* Task objective:
Return the lines below exactly as they appear, please, starting with the first and ending with the one that contains "second_loads(n) for n".

* Recorded data:
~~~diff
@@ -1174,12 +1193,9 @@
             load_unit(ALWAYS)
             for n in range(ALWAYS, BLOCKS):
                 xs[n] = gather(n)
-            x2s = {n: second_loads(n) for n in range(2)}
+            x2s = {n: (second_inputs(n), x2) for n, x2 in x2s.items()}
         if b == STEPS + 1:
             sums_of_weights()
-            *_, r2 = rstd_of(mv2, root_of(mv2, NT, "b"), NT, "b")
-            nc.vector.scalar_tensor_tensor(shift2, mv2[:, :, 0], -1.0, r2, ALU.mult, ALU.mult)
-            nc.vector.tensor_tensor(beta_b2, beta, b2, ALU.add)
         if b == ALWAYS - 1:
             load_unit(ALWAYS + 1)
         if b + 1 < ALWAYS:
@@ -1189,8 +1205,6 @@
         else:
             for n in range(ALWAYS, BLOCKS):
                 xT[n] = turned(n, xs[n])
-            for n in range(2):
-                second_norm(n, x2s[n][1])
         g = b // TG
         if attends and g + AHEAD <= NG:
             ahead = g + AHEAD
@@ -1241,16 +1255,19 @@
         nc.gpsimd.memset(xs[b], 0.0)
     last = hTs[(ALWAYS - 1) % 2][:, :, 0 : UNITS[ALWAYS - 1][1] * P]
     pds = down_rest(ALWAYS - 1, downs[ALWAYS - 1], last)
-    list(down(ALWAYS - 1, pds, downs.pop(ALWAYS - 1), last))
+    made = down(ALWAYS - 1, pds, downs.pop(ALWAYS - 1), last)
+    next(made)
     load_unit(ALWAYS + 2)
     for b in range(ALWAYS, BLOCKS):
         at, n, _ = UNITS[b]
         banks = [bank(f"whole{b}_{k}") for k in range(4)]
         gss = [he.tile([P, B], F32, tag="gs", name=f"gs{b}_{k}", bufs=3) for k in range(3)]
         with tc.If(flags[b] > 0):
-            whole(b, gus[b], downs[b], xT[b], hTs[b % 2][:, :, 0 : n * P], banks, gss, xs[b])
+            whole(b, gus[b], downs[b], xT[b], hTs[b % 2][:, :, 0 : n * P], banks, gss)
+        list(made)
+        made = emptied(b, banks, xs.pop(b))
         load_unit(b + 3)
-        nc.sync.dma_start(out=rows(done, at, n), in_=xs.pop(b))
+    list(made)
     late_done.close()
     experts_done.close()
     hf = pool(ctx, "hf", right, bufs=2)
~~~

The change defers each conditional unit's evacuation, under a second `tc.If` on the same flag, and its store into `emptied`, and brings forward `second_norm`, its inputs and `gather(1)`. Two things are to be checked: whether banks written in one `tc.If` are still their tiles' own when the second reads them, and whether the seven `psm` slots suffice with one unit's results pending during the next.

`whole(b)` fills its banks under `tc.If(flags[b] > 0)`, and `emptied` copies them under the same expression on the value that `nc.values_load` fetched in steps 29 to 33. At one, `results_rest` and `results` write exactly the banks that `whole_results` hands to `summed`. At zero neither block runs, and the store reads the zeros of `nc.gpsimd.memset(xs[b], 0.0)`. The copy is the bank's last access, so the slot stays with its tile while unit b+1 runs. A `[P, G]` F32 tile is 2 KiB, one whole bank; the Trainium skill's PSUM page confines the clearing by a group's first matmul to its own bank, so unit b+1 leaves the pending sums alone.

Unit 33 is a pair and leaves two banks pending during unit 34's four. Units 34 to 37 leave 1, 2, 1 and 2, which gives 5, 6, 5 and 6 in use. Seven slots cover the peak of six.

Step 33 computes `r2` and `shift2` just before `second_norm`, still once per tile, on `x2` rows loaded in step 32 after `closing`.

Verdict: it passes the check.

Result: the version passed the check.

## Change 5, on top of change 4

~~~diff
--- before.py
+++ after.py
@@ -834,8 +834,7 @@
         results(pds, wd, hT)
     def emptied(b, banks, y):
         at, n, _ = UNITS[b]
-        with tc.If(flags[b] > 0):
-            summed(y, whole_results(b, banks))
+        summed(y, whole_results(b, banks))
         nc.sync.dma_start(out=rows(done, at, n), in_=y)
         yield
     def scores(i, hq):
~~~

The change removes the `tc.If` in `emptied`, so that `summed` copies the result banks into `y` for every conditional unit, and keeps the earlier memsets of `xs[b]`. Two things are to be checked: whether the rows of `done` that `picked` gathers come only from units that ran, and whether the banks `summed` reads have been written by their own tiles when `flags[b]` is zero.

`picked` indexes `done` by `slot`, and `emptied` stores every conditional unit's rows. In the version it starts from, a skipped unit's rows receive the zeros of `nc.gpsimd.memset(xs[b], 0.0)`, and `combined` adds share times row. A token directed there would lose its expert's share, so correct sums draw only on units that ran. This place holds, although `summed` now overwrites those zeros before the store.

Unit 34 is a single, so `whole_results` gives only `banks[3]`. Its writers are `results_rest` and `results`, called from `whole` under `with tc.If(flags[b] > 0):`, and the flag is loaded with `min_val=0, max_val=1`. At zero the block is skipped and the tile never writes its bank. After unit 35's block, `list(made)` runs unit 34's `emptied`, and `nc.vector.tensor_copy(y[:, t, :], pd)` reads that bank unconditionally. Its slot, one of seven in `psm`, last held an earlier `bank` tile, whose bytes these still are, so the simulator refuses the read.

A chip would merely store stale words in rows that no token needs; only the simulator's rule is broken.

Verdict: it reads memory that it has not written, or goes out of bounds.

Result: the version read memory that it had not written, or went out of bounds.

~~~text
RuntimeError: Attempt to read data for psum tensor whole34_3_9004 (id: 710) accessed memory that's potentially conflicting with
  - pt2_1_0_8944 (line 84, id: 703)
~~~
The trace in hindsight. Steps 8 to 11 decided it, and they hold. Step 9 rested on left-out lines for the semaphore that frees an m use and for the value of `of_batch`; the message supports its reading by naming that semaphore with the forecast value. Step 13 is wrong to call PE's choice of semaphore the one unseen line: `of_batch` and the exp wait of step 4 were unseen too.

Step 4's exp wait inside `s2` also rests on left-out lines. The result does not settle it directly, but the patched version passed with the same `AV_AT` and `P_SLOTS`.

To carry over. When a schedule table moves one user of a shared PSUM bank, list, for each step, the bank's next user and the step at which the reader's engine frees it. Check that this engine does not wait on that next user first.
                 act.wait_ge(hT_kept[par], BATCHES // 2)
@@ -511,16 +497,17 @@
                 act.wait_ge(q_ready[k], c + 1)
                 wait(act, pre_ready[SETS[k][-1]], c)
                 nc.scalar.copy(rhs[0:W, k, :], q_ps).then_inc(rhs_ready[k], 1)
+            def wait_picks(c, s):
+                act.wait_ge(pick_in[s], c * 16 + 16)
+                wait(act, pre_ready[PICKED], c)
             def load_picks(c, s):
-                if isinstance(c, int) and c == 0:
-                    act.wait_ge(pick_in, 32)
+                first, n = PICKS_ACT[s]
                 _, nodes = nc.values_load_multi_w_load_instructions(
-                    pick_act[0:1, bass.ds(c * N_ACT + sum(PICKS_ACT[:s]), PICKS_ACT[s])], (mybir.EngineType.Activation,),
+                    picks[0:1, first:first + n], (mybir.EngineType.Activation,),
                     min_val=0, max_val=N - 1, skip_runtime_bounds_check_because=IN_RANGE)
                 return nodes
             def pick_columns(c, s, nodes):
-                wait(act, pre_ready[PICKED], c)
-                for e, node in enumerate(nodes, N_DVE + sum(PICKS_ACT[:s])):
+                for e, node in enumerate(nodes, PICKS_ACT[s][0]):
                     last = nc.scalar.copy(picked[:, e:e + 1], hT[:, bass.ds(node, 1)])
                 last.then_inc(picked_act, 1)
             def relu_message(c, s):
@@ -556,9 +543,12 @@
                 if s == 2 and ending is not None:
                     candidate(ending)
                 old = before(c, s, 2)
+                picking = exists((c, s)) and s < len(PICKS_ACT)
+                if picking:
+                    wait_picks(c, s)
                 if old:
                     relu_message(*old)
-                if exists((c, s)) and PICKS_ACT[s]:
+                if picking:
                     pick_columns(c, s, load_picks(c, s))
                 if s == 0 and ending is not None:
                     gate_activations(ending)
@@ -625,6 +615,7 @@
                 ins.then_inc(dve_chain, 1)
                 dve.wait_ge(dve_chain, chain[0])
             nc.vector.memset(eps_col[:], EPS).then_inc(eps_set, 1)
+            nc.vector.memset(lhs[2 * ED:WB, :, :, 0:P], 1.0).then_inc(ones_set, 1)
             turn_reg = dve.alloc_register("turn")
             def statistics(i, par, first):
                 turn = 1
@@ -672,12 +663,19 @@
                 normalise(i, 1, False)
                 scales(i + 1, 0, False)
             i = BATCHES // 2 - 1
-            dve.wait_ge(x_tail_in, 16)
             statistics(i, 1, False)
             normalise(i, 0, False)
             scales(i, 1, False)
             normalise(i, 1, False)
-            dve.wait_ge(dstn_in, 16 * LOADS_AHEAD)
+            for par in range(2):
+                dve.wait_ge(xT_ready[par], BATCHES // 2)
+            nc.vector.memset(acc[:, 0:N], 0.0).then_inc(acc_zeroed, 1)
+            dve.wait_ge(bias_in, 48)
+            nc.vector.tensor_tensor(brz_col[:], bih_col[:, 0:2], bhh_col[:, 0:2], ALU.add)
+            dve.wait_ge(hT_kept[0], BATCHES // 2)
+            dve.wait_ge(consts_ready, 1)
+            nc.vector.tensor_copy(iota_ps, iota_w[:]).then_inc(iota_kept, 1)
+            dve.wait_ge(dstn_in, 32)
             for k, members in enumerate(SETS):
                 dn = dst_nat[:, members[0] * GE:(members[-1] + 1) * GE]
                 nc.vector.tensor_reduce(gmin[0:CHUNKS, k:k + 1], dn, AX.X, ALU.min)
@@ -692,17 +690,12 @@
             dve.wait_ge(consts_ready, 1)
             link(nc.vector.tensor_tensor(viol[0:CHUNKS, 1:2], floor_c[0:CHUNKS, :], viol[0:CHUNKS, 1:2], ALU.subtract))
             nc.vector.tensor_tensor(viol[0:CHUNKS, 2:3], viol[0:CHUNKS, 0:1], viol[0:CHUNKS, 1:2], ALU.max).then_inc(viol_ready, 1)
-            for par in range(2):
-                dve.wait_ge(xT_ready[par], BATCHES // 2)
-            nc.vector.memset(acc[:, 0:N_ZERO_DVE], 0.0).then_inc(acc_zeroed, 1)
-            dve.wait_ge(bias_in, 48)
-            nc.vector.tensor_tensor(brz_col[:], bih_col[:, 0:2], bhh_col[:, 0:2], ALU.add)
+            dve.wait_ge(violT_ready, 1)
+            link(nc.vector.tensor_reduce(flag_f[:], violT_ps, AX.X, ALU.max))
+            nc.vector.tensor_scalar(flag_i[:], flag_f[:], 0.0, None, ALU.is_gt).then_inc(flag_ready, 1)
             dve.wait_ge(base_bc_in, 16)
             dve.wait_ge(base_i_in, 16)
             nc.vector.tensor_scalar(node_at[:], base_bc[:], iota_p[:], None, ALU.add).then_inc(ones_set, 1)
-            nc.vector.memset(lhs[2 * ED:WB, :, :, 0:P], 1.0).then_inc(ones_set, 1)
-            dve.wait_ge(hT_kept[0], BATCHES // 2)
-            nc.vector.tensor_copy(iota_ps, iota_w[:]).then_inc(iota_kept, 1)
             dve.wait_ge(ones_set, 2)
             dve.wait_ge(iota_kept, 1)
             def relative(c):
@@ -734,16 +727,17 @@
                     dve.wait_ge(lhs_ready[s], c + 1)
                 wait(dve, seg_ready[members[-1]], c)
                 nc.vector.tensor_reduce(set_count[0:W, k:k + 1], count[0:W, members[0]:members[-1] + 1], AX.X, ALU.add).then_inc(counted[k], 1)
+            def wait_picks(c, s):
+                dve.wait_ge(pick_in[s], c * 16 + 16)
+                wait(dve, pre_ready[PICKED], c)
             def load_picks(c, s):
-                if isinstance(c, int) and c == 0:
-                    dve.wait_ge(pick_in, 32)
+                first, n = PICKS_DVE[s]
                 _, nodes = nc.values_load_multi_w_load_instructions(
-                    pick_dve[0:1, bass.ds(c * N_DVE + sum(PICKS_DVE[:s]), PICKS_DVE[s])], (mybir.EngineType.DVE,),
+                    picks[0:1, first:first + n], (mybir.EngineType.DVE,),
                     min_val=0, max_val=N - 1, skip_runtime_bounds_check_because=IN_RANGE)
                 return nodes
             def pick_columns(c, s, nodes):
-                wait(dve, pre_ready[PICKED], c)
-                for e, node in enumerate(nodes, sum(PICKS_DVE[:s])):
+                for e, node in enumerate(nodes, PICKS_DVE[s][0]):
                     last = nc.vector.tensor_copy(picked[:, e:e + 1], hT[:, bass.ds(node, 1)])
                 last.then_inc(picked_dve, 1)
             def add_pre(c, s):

* Written solution:
~~~diff
@@ -1174,12 +1193,9 @@
             load_unit(ALWAYS)
             for n in range(ALWAYS, BLOCKS):
                 xs[n] = gather(n)
-            x2s = {n: second_loads(n) for n in range(2)}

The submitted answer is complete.